Folha de São Paulo talvez seja o veículo mais avançado na oposição light a Bolsonaro. Já se fez de virgem no bordel quando o mandatário da nação disse que cortaria sua verba publicitária (e alguns amigos, infelizmente, caíram, fazendo assinatura digital, ao invés de apoiarem o jornalismo independente e deveras crítico); trocou críticos mais agudos por outros suaves, que batem em Bolsonaro mas contemporizam com parte da elite que apoia o governo, e atualmente tem publicado trechos da #VazaJato, o que mira o coração do projeto neofascista de periferia que as elites nacional e internacional têm para estes Tristes Trópicos. 
Contudo, o caminho para a integração do fascismo como norte político razoável persiste. Como já disse em outro texto, o fascismo entra pelas frestas [http://bit.ly/cG170601], está oculto no que nos pareceria, à primeira vista, uma afronta a ele [http://bit.ly/cG170315]. A forma como o jornal mancheteou as recentes investidas fascistas contra a cultura, na Flipei, em Paraty (RJ), e na feira do livro de Jaraguá do Sul (SC), mostra como nem mesmo a Folha faz oposição séria ao fascismo - talvez por não considerá-lo tão perigoso quanto o petismo conciliador de soma positiva (para usar jargão econômico) de Lula.
Sobre o cancelamento de Miriam Leitão e Sérgio Abranches no evento catarinense, a Folha, dentre os grandes veículos de fake news autorizada, digo, grandes veículos de mídia corporativa, é quem mais se preocupou em dar nome aos bois, mas fez isso discretamente, longe da manchete ou do texto de destaque: “Após protestos, feira do livro em SC cancela presença de Miriam Leitão - Evento em Jaraguá do Sul recebeu mensagens contra a participação da jornalista e do sociólogo Sérgio Abranches”. Mensagens de quem? É preciso ler a notícia para saber. Os outros veículos foram ainda piores. O Zero Hora, de Porto Alegre, por exemplo, tem como manchete: “Após receberem ameaças, Miriam Leitão e Sérgio Abranches são cortados de evento literário“. Sabendo quem é Miriam Leitão, um leitor desavisado mas não de todo desinformado, pode muito bem achar que a pressão se deu por “esquerdistas” - afinal, a esquerda que é violenta, vide a facada em Bolsonaro,e Miriam é uma reconhecia antipetista.
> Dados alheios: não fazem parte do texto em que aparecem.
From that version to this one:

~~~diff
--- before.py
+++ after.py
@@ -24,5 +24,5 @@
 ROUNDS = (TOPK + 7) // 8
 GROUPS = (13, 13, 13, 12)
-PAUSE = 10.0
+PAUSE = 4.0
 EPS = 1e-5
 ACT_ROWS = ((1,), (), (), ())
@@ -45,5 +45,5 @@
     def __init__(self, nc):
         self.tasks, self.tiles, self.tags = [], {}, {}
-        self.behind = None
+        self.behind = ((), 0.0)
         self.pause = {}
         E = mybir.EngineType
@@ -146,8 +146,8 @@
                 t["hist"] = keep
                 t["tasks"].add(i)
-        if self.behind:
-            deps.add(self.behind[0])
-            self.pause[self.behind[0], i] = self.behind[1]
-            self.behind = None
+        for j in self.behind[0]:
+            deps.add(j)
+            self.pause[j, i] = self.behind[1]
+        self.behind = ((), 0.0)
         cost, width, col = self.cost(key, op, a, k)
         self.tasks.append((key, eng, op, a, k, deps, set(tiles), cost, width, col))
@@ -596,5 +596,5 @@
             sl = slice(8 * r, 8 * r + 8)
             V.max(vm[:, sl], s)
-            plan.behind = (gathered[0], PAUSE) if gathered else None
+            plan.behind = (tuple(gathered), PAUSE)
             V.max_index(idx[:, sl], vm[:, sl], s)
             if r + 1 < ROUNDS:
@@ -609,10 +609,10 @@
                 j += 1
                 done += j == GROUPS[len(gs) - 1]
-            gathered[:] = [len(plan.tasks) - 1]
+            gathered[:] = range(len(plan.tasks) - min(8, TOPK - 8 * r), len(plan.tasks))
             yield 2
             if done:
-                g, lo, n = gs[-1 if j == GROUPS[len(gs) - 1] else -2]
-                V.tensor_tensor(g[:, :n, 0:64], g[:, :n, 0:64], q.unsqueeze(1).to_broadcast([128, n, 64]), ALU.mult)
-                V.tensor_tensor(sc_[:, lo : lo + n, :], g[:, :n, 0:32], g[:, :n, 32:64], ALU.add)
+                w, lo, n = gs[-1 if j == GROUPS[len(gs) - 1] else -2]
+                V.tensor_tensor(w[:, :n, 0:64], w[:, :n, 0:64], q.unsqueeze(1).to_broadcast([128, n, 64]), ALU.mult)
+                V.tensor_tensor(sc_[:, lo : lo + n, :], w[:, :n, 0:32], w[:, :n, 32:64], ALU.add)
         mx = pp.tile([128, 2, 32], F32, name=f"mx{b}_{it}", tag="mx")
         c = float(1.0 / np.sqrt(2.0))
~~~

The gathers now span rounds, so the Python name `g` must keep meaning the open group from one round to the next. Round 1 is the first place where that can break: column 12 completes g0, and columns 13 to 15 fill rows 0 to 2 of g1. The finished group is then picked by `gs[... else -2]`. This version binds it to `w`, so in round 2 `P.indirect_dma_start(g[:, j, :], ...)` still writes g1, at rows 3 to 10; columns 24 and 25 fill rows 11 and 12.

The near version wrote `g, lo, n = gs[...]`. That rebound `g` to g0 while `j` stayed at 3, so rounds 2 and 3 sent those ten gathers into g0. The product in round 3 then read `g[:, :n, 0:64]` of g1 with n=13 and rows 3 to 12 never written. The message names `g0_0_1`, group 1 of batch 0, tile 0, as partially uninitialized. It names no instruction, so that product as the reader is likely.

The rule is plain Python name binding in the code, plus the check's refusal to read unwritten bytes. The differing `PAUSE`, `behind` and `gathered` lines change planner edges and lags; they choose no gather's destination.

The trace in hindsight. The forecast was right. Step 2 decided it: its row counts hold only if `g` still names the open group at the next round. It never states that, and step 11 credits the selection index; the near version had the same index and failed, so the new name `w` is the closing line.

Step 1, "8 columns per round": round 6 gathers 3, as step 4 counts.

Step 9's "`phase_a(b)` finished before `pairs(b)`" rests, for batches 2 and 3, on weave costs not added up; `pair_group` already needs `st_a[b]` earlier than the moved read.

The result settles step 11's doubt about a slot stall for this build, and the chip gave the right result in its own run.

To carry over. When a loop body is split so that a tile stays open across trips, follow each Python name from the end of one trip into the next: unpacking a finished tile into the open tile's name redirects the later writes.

A Folha, no trecho que a salva, comenta: “Ela é vista como oposicionista ao governo Jair Bolsonaro (PSL), presidente que teve na cidade 83% dos votos válidos na última eleição”. As demais publicações não foram além de divulgar o tom da petição online que barrou a jornalista, sem especificar de onde vinham as ameaças: “Por seu viés ideológico e posicionamento, a população jaraguaense repudia sua presença, requerendo, assim, que a mesma não se faça presente em evento tão importante em nossa cidade”. Ou seja, uma petição que pode ser tanto dos extremistas fascistas quanto dos "extremistas" "esquerdistas" - a mesma estratégia errada para a eleição de 2018, de pintar o PT e a centro-esquerda como extremo.
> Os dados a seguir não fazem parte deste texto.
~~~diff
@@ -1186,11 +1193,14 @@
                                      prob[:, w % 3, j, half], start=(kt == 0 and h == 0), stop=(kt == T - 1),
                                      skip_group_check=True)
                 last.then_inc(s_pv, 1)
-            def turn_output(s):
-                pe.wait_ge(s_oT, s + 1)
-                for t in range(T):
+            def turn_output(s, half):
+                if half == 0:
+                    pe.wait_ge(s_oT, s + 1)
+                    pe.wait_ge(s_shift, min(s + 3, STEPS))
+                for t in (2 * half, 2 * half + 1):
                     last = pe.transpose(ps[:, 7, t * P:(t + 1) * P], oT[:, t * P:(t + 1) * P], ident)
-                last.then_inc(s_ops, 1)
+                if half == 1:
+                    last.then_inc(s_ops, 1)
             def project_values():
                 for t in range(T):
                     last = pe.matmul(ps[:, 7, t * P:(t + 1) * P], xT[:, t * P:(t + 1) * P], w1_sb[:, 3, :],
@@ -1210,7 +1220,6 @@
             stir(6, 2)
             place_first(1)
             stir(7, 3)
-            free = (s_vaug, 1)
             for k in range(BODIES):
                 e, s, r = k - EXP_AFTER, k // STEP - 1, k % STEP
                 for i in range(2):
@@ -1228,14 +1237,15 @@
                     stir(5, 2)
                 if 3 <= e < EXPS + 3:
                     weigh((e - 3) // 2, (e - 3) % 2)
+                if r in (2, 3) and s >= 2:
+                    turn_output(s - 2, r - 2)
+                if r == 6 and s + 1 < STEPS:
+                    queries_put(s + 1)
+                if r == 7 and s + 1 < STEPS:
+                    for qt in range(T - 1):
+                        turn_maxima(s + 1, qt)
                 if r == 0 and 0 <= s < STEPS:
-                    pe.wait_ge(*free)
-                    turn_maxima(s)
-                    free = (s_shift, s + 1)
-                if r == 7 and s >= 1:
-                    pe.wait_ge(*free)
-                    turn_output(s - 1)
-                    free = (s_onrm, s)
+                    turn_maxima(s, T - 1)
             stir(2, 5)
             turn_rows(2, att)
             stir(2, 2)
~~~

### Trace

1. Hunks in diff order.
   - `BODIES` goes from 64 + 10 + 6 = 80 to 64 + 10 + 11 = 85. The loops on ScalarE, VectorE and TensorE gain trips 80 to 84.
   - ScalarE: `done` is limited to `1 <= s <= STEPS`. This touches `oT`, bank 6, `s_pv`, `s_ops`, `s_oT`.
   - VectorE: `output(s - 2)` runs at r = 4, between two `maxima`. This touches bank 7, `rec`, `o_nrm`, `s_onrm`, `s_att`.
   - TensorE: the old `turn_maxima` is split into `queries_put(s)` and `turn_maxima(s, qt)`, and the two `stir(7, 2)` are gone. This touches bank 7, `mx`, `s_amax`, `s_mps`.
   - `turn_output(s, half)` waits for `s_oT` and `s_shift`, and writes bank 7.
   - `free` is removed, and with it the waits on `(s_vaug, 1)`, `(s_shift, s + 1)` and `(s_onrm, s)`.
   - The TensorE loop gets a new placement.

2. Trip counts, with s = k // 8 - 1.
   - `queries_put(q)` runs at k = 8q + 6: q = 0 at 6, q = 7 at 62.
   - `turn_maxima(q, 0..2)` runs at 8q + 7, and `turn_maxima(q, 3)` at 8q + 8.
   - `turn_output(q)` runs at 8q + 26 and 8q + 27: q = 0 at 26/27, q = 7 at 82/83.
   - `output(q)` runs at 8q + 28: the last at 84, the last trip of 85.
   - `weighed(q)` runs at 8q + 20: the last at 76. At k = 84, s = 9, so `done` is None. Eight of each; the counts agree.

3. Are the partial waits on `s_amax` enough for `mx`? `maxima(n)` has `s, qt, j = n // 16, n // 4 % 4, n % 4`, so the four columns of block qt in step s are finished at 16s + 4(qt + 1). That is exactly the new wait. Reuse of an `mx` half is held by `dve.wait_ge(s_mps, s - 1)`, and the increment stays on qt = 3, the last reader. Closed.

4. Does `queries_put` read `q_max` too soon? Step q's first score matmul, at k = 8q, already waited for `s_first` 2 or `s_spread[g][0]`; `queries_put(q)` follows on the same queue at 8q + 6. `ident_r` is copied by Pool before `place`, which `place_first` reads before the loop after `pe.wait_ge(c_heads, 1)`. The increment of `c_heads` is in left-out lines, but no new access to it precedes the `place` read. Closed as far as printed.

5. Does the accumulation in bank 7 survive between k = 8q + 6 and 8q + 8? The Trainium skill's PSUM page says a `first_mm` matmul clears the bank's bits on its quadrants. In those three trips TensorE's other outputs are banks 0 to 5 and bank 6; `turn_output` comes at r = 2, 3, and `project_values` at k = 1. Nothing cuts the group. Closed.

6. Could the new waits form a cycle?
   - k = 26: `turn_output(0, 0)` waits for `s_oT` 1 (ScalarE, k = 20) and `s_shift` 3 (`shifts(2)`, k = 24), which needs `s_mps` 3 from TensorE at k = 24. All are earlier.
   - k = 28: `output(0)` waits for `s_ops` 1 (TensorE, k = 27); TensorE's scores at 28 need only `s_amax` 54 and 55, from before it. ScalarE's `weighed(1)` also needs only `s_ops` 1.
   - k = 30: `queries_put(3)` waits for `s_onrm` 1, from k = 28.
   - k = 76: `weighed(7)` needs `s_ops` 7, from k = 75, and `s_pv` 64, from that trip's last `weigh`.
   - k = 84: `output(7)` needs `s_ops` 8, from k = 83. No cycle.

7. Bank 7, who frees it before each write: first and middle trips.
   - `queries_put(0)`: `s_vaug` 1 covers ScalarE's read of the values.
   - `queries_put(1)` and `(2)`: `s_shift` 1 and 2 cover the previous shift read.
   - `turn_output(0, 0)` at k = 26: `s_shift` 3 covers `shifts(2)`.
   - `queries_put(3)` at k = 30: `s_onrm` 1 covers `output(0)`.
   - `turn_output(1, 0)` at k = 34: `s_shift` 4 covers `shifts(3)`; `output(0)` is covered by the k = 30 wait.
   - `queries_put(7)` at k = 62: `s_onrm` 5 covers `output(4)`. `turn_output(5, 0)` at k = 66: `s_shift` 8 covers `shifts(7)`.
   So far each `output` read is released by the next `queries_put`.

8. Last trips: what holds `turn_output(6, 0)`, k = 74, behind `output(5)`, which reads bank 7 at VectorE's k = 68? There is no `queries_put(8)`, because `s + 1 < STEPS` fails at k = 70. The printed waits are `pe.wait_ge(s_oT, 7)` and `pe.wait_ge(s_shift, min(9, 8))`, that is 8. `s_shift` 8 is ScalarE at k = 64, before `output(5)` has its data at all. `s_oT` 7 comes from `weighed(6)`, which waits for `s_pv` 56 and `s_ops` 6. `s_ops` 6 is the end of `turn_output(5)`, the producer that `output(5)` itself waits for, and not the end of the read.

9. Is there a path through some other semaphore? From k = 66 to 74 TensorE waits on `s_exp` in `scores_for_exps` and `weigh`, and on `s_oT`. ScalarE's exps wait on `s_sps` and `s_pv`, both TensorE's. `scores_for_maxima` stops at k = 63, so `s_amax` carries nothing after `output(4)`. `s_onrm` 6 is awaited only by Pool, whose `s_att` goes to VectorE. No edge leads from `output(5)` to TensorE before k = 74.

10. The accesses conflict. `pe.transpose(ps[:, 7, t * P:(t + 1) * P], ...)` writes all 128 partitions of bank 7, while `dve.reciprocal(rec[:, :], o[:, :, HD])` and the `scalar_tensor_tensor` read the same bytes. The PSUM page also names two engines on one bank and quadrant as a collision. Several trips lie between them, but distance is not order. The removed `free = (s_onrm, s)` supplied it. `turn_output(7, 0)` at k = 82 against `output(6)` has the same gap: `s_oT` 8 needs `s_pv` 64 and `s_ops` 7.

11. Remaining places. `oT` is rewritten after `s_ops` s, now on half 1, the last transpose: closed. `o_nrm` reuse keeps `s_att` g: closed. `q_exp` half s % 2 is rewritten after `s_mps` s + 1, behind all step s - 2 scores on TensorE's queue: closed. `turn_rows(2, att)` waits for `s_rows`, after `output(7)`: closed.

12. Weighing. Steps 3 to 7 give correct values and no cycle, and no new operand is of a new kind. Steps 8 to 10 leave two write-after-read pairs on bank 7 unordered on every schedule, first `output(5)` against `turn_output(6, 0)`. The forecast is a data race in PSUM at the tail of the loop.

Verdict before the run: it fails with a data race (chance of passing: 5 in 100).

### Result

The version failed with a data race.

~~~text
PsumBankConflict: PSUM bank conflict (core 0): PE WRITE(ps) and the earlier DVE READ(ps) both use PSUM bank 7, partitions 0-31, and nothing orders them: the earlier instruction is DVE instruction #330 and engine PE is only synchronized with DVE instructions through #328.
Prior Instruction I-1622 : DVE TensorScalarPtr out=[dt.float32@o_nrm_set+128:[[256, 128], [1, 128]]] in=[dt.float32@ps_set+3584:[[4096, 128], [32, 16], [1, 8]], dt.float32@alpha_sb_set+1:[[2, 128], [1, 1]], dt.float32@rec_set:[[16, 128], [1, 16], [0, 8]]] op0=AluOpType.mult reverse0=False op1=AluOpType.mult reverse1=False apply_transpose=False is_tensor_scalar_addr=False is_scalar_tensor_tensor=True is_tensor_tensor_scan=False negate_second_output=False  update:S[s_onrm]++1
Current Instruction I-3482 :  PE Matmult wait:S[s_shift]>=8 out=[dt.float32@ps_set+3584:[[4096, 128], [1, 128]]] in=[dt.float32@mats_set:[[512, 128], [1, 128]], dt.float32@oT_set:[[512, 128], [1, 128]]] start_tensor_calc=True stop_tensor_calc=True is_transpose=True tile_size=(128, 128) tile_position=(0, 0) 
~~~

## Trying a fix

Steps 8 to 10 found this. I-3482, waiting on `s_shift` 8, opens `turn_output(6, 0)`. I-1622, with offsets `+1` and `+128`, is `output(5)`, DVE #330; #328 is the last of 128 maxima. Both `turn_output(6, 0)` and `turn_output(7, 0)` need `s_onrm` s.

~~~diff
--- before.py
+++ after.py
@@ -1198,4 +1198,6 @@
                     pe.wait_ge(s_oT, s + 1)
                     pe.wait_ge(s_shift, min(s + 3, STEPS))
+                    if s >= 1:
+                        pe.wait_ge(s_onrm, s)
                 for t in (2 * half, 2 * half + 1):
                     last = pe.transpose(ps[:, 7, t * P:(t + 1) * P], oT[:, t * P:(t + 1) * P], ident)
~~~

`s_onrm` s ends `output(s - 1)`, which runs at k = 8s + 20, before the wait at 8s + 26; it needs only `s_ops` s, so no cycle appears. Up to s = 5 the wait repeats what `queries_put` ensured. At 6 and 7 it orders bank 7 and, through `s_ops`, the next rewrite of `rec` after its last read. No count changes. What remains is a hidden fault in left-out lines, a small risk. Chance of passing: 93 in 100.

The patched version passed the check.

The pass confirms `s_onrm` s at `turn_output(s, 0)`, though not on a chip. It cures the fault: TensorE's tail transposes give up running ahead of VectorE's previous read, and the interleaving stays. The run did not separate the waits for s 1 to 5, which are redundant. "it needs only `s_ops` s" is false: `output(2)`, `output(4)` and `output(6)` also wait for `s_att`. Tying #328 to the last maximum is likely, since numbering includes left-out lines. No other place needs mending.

O caso da tentativa de atentado a Glenn Greenwald, em Paraty, também teve uma cobertura vergonhosa. O jornal dos Frias fala em “protestos”, “atos” e fogos para atrapalhar. Nada de atentado, de fogos para impedir de falar e tentar machucar [http://bit.ly/32pRjV4]. Pior foi o UOL, portal do grupo, que tinha como manchete: “‘Gringo de m...' e 'Lula Livre': Glenn leva gritos à Flip e polariza Paraty” [http://bit.ly/2YWYQsr], pondo o jornalista estadunidense como culpado pelos transtornos causados pelos fascistas: não fosse Greenwald e Paraty não teria polarização, seria o perfeito éden da harmonia social - faltou também dizer que os agressores eram cidadãos de bem agindo dentro do seu direito de tentar calar, ferir e, por que não?, matar alguém.
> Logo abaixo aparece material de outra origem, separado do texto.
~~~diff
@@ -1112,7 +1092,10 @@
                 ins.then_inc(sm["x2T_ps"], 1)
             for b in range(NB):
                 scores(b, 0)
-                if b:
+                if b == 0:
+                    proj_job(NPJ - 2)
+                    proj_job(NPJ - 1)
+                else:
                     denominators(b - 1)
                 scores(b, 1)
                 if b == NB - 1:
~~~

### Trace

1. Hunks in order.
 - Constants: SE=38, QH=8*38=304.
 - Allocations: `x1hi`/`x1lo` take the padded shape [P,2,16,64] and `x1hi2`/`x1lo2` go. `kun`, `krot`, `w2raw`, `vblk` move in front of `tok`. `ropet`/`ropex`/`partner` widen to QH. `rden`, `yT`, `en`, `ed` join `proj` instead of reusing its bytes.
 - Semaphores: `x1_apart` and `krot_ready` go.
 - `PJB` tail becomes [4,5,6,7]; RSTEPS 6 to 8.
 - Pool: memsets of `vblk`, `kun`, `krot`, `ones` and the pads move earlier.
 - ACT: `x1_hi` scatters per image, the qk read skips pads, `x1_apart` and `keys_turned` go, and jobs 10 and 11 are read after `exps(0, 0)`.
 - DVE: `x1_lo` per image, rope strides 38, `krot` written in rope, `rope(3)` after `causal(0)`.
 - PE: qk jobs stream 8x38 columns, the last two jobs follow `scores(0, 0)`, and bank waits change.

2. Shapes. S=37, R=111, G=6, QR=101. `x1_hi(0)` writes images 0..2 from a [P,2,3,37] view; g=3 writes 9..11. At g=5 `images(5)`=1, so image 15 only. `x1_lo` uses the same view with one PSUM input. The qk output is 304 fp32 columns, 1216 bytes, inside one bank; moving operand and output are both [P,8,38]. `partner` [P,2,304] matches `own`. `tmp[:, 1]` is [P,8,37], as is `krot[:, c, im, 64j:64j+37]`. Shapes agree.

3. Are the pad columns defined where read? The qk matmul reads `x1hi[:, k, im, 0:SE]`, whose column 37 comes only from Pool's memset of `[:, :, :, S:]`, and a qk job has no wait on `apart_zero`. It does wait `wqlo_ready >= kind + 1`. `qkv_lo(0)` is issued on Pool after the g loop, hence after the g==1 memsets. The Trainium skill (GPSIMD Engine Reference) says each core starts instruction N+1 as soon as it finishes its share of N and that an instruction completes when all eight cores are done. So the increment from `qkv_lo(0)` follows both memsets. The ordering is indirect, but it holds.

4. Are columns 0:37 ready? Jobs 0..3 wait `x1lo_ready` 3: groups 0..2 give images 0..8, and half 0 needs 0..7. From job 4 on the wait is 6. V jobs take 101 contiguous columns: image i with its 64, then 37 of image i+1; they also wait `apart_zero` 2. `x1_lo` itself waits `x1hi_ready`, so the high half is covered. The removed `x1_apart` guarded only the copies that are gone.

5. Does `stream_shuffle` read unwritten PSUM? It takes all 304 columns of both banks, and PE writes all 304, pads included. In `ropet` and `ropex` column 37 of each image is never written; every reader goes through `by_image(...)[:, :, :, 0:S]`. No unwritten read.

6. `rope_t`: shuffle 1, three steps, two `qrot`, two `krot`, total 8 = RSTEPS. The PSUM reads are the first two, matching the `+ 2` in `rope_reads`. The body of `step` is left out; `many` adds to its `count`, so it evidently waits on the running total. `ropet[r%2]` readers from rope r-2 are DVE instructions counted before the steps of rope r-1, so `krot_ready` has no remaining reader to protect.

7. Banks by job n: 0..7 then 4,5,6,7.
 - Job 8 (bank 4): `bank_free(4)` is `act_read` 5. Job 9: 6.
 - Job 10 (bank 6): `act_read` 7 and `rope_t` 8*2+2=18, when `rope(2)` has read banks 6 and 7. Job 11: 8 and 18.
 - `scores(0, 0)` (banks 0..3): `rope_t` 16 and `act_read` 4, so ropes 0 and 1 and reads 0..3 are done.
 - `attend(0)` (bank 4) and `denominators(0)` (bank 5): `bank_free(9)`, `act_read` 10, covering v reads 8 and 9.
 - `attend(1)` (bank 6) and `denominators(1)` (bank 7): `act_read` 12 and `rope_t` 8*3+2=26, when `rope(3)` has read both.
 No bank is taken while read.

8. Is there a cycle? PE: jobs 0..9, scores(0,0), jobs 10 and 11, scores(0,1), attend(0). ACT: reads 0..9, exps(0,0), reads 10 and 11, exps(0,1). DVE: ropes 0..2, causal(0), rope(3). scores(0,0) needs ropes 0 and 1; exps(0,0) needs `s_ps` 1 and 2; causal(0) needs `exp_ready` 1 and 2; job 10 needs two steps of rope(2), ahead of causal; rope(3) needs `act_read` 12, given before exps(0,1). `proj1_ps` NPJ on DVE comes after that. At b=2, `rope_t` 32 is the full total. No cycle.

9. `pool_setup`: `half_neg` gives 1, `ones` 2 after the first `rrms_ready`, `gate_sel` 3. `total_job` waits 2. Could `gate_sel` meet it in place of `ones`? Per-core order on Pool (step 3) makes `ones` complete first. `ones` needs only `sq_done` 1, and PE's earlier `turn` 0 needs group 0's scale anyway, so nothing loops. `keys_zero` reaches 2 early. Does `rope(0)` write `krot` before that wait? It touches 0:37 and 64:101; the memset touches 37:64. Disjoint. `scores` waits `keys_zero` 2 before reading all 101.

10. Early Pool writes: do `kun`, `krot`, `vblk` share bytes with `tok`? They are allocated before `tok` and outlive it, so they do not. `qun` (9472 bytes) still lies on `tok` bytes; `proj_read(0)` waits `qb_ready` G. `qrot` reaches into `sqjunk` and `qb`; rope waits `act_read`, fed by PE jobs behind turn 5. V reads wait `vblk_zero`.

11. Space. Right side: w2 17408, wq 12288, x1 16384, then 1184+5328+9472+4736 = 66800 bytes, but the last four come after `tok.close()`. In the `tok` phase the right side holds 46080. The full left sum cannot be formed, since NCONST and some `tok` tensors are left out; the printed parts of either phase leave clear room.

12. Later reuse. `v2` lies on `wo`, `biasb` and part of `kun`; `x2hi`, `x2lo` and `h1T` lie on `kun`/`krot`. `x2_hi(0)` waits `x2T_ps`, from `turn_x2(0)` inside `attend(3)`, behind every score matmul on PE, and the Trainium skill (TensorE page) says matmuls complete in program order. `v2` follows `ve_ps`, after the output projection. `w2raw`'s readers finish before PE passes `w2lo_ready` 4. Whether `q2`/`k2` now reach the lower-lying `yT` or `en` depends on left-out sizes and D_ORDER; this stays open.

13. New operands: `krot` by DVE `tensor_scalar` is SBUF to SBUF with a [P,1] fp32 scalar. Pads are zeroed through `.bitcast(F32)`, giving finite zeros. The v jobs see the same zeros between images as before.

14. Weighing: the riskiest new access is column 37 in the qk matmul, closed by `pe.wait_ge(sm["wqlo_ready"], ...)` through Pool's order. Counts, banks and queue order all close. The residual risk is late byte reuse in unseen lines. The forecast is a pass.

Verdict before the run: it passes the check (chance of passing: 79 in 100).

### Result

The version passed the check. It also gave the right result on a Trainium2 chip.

Não adianta Folha publicar reportagem contra a Lava Jato e seus métodos mafiosos, eventualmente se posicionar contra o governo Bolsonaro, se anunciar favorável ao diálogo e à razão, se ela tolera ações fascistas e as trata como expressões de que a democracia no Brasil vigora, de que “as instituições estão funcionando normalmente”. Mas falta à Folha sinceridade, coragem e boa fé (e vergonha na cara, também). Se tivesse, ela teria que assumir que não apenas se "equivocou" ao apoiar Bolsonaro, como mentiu ao tratar a esquerda brasileira como disruptiva da democracia ou das instituições - o único risco que PT e congêneres trazem é de diminuição dos lucros dos seus patrocinadores. O que a Folha segue a ignorar é que ou ela combate abertamente o fascisco - e isso significa, sim, "Lula Livre" -, ou não adianta depois ficar #chateada porque o fascista no poder não quer lhe abrir os cofres, ou resolver fechá-la de vez. Com fascista não se dialoga, não se pactua, a não ser que você seja um também.

17 de julho de 2019


quinta-feira, 11 de julho de 2019

A esquerda precisa mudar o discurso

A esquerda precisa repensar sua estratégia de comunicação, convencimento e mobilização social - constatação óbvia, contudo, que precisa ser repetida. Precisamos deixar para segundo plano a análise de como chegamos no ponto onde estamos e traçar estratégias para sair da rota na qual seguimos, e isso inclui a forma de comunicar e angariar simpatizantes e militantes.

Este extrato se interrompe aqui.